Au contraire, avec la disparition des témoins de « l’épopée verte », l’absence de résultats
sportifs et l’unique présence des « héritiers de la deuxième ou de la troisième génération de la
fièvre verte », le mythe s’écroule et ne demeure que la légende. À croire que celle-ci s’incarne
dans la subjectivité, alors que celui-là se constitue structurellement (performances, musée,
stade… bâti). La première est humaine, alors que le second est matériel et circonstancié. Si les
témoins de « l’épopée » meurent, l’alimentation de la mobilisation, donc la médiatisation du
club, passe par des parenthèses sportives (aussi éphémères soient-elles) et par une
transmission parfaite de l’oralité intergénérationnelle.
Concernant les perspectives de recherche, une étude de type sémiologique devient
incontournable, tant l’iconographie, les photos et les articles de presse abondent. Si le cliché
sportif semble le plus représenté, viennent ensuite les photos officielles avec les sponsors, les
agapes, les photos de « couloirs », de « coulisses » et celles représentant d’autres sports que le
football. L’iconographie pourrait être approchée33 à travers la mesure de sa présence dans la
presse française : choisir soit un journal, soit une période particulière, soit un journaliste
d’abord indépendant, puis « adoubé » par le club34 et repérer les invariances et les ruptures.

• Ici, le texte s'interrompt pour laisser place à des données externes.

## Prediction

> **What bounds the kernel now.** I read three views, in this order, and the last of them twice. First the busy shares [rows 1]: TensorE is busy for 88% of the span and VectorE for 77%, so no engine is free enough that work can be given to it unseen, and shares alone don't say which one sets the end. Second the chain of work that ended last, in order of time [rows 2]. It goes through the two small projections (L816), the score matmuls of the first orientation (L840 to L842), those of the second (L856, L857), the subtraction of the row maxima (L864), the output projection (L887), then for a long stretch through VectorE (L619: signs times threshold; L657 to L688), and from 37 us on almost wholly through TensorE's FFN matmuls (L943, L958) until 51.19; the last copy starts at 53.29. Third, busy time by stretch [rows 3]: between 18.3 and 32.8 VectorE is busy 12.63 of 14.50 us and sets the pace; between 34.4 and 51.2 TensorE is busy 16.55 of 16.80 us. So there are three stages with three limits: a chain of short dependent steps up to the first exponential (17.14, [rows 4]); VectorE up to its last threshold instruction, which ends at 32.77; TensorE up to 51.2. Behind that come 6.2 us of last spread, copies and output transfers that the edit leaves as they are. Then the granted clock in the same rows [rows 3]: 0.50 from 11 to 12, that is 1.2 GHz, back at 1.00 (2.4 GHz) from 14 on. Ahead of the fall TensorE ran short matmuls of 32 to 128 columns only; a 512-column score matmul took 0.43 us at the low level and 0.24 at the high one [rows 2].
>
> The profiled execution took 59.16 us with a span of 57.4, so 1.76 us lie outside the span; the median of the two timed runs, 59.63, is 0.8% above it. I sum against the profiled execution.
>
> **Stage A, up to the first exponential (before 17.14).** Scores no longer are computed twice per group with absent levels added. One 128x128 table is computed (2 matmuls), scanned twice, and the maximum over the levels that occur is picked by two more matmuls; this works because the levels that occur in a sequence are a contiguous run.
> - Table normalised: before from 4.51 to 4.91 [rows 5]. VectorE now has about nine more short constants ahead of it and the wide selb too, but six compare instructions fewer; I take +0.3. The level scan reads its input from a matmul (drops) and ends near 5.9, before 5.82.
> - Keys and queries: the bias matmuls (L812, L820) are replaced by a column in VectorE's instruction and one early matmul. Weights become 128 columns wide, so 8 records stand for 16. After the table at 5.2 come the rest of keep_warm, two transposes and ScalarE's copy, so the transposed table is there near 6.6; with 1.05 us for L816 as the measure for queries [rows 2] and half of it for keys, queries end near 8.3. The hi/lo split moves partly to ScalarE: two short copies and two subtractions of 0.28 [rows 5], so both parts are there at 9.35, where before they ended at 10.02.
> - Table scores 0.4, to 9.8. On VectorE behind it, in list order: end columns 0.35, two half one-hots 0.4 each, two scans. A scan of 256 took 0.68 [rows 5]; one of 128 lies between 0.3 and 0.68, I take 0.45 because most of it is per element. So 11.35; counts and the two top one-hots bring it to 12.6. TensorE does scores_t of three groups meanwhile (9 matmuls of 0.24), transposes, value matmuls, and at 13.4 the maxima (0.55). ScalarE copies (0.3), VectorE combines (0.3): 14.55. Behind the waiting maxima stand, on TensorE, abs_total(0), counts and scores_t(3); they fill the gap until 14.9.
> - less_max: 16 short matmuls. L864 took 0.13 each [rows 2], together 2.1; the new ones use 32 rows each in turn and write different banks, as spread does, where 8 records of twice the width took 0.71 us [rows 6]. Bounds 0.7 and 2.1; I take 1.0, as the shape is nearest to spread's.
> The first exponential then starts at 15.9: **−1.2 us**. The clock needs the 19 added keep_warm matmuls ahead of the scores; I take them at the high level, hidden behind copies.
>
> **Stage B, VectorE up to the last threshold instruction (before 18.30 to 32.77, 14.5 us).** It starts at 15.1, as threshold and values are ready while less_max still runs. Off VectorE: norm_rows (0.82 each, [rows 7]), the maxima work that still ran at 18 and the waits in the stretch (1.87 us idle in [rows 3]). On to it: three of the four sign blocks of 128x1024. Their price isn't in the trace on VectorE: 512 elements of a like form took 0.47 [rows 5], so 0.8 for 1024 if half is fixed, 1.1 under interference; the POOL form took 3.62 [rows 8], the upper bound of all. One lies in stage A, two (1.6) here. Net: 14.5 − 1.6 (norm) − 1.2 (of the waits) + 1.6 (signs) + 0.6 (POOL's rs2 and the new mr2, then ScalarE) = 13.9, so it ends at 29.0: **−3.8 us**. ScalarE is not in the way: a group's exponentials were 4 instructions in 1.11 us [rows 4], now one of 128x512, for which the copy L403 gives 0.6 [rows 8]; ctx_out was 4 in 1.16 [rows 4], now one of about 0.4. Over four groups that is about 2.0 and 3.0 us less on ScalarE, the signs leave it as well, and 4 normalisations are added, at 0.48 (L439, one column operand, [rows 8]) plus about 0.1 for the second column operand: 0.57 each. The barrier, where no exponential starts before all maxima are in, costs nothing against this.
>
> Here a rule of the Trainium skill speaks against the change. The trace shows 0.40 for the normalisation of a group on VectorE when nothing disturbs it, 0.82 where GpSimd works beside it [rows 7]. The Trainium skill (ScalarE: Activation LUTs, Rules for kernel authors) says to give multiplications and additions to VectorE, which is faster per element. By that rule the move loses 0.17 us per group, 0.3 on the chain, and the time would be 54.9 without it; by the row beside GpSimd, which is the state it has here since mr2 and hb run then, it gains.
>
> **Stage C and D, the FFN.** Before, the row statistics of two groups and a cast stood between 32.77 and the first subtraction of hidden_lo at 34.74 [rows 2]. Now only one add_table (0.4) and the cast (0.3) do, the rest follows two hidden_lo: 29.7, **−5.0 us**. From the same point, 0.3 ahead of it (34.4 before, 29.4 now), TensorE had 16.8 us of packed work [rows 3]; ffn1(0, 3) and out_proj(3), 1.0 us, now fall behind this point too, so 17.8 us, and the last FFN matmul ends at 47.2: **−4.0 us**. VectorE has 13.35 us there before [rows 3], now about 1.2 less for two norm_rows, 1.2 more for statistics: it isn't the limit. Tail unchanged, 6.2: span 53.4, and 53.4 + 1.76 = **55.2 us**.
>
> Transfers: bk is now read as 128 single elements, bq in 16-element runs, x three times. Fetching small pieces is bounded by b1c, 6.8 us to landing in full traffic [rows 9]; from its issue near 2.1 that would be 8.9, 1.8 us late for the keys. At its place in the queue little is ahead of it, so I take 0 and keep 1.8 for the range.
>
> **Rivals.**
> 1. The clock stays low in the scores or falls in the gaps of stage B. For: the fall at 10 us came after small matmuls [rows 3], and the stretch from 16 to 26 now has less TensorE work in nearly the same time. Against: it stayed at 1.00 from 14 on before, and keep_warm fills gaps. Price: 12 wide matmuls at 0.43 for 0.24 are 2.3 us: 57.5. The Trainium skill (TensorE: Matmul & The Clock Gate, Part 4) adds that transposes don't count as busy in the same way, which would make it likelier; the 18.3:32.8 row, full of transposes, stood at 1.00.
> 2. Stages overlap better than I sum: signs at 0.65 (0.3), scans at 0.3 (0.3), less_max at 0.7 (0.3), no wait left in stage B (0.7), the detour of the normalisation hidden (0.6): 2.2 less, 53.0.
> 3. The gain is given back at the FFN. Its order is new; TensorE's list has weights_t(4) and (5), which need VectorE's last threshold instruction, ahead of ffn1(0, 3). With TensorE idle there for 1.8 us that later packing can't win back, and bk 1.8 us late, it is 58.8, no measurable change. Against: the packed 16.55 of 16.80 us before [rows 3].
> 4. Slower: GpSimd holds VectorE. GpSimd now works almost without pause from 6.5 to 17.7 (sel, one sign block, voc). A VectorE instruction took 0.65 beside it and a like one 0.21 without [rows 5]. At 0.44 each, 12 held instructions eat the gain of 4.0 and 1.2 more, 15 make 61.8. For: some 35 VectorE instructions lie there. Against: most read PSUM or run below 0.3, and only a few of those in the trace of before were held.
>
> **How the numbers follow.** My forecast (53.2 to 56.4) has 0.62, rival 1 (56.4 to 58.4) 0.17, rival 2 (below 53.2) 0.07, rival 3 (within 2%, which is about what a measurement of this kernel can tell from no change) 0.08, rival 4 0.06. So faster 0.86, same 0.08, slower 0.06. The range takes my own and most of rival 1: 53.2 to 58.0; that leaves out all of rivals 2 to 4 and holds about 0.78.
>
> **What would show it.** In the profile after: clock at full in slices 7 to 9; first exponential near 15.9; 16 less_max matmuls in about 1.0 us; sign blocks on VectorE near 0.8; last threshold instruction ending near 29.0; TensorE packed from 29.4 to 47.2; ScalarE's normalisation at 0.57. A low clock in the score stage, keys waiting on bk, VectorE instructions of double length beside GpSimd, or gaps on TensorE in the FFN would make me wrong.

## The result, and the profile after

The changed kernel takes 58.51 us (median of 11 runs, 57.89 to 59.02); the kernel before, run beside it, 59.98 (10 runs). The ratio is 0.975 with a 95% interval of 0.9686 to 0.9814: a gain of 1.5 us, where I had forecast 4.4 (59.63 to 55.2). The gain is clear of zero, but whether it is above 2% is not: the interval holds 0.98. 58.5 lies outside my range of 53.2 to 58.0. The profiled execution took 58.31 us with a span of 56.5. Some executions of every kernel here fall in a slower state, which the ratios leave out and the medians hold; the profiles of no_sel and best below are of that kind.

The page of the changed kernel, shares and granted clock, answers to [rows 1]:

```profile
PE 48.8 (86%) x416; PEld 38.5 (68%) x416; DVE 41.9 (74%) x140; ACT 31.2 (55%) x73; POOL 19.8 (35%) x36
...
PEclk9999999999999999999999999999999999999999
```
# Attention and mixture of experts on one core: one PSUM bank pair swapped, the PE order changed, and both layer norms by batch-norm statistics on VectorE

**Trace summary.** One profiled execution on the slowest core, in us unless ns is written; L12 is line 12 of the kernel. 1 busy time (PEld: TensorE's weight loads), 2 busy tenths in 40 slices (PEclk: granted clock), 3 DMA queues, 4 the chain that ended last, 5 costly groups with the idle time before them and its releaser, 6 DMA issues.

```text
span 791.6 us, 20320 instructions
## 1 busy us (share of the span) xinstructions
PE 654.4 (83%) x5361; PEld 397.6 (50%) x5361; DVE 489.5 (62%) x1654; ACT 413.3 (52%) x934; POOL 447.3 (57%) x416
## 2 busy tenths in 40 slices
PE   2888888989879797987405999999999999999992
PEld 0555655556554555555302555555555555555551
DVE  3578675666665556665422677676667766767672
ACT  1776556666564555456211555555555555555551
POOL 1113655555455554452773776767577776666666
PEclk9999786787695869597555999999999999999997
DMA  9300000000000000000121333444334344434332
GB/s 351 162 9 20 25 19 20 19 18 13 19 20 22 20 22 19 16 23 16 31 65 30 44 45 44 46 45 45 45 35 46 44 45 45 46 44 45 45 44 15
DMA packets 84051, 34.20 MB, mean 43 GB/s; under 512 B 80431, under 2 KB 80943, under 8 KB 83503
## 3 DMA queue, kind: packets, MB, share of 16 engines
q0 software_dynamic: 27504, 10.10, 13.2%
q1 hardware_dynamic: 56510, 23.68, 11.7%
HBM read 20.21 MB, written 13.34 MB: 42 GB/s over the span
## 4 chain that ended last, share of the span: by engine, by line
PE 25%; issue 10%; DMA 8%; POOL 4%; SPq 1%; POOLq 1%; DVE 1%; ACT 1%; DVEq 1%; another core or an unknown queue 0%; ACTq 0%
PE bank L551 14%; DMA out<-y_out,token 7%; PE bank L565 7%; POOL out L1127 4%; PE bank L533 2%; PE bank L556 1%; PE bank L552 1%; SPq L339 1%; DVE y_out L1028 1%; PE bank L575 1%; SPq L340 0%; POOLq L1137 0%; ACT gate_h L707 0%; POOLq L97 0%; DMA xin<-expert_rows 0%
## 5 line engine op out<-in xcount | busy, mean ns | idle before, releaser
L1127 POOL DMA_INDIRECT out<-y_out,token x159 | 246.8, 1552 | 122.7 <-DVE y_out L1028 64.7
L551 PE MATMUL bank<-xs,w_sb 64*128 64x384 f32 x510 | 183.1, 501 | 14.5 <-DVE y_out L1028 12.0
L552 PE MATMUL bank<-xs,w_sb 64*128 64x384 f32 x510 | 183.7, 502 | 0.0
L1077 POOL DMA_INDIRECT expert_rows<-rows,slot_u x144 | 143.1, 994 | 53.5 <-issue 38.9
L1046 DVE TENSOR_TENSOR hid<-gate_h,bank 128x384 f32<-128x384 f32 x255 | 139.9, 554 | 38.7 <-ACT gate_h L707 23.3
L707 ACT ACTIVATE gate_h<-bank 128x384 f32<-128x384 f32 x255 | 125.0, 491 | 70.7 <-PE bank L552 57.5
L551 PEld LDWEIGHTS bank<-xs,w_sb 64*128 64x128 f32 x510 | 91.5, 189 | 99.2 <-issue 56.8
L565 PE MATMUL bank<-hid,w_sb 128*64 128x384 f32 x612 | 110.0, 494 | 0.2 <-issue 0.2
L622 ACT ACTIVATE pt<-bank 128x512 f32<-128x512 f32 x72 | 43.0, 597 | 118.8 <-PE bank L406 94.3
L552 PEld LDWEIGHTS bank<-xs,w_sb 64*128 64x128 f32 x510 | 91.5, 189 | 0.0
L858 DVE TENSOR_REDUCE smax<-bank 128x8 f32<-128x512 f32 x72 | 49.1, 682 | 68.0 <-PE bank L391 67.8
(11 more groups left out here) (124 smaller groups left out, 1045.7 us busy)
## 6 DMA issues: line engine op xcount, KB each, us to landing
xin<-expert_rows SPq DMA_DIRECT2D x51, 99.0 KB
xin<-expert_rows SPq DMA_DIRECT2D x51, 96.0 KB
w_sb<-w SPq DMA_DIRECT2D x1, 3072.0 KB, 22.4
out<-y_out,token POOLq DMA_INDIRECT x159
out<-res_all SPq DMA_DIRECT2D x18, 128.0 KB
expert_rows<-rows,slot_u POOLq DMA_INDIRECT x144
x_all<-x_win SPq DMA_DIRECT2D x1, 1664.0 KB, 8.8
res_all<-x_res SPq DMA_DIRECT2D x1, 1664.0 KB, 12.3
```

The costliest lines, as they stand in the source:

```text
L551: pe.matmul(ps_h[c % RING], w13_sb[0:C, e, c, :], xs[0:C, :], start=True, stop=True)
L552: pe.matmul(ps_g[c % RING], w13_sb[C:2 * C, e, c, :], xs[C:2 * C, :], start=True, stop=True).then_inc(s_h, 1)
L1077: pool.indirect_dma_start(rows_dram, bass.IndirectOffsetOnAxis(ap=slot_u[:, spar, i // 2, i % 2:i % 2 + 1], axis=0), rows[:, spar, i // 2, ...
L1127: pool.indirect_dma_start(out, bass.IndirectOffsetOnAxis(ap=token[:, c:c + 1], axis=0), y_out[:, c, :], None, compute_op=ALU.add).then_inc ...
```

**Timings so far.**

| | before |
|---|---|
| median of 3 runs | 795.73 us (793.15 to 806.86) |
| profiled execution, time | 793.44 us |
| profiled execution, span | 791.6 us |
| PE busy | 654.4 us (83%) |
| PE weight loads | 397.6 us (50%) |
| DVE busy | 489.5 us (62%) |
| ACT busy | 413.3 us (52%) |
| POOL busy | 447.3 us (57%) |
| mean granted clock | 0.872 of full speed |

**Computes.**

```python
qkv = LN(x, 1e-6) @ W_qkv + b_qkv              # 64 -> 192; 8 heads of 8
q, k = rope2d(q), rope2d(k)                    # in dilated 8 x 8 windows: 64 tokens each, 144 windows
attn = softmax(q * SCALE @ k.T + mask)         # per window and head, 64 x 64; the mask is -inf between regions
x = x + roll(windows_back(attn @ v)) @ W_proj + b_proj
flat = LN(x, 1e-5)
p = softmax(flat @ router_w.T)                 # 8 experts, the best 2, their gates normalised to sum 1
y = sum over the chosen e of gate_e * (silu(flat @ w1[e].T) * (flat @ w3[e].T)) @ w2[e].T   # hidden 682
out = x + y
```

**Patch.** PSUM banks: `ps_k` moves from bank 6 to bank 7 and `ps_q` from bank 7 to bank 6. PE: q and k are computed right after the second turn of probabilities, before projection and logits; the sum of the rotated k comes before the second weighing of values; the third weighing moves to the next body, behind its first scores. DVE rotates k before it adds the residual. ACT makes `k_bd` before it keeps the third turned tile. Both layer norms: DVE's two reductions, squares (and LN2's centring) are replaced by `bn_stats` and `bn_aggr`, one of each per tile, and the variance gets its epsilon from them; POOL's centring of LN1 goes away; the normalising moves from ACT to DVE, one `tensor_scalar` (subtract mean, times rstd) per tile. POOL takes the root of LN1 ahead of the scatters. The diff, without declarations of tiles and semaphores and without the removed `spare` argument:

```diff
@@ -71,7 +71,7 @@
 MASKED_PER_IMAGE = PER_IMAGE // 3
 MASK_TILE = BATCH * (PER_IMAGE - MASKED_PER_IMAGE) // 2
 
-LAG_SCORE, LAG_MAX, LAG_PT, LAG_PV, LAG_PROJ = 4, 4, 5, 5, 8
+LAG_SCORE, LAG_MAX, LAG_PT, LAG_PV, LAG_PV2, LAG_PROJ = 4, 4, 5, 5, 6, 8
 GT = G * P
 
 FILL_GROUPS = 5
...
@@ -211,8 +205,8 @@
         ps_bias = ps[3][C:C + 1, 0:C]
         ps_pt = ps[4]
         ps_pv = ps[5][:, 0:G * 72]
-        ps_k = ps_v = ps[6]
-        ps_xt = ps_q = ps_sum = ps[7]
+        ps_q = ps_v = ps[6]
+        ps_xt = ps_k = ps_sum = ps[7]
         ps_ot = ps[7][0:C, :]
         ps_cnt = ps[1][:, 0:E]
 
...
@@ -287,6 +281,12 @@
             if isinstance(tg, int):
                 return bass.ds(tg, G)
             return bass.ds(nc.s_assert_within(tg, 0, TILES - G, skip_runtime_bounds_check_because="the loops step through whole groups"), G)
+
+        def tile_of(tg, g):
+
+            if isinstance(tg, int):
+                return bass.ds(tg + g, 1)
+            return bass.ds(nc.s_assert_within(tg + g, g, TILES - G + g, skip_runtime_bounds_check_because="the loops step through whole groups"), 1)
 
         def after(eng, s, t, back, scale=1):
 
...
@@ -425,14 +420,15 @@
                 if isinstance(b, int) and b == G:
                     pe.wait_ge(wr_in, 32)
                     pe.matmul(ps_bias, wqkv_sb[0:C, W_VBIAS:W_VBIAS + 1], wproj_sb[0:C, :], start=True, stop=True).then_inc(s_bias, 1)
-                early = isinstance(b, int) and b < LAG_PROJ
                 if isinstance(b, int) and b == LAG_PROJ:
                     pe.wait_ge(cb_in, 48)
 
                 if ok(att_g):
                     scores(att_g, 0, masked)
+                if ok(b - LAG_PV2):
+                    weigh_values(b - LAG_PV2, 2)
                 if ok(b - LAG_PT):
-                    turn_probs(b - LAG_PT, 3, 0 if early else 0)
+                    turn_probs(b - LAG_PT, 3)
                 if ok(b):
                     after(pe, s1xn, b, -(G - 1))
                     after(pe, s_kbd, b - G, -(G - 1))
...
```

Toutefois, la question principale (d’ailleurs posée au cours de notre communication)
concerne la scénographie : « Alors ce musée, va-t-il voir le jour ? » Il est bien inscrit dans les
projets de réfection du stade ou/et dans celui de la construction d’une nouvelle enceinte. Le
problème, c’est que Geoffroy Guichard est la propriété de « Saint-Étienne-Métropole » et que
les municipalités composant la communauté d’agglomération sont lourdement endettées, en
particulier la première d’entre elles (Saint-Étienne) qui l’est encore plus douloureusement… à
moins que le groupe « Bouygues-Vivendi » ne vienne combler les manques ? Mais, à ce jour,
une étape intermédiaire paraît plus réaliste : la constitution d’un musée virtuel sur Internet, ce
qui questionne l’historien quant à la méthodologie choisie pour aborder ce nouveau corpus…
Mots clef : Football, A.S. Saint-Étienne, Musée, Patrimoine, Média.
32 Chazaud, Pierre, La notion de patrimoine sportif Regard historique et politique, in Les Cahiers Espaces, n°88 :
Patrimoine sportif et tourisme, mai 2006, pp. 13-15 et Bromberger, Christian, De la notion de patrimoine sportif,
in Les Cahiers Espaces, n°88 : Patrimoine sportif et tourisme, mai 2006, pp. 8-12. 33 Guillain, Jean-Yves, Valorisation du patrimoine mobilier sportif, in Les Cahiers Espaces, n° 88, mai 2006, pp.
78-85 et Guillain, Jean-Yves, Les affiches sportives durant l’entre-deux-guerres 1919-1939, Thèse S.T.A.P.S.,
Université Claude Bernard Lyon 1, 2006. 34 Notamment Pierre Legalery.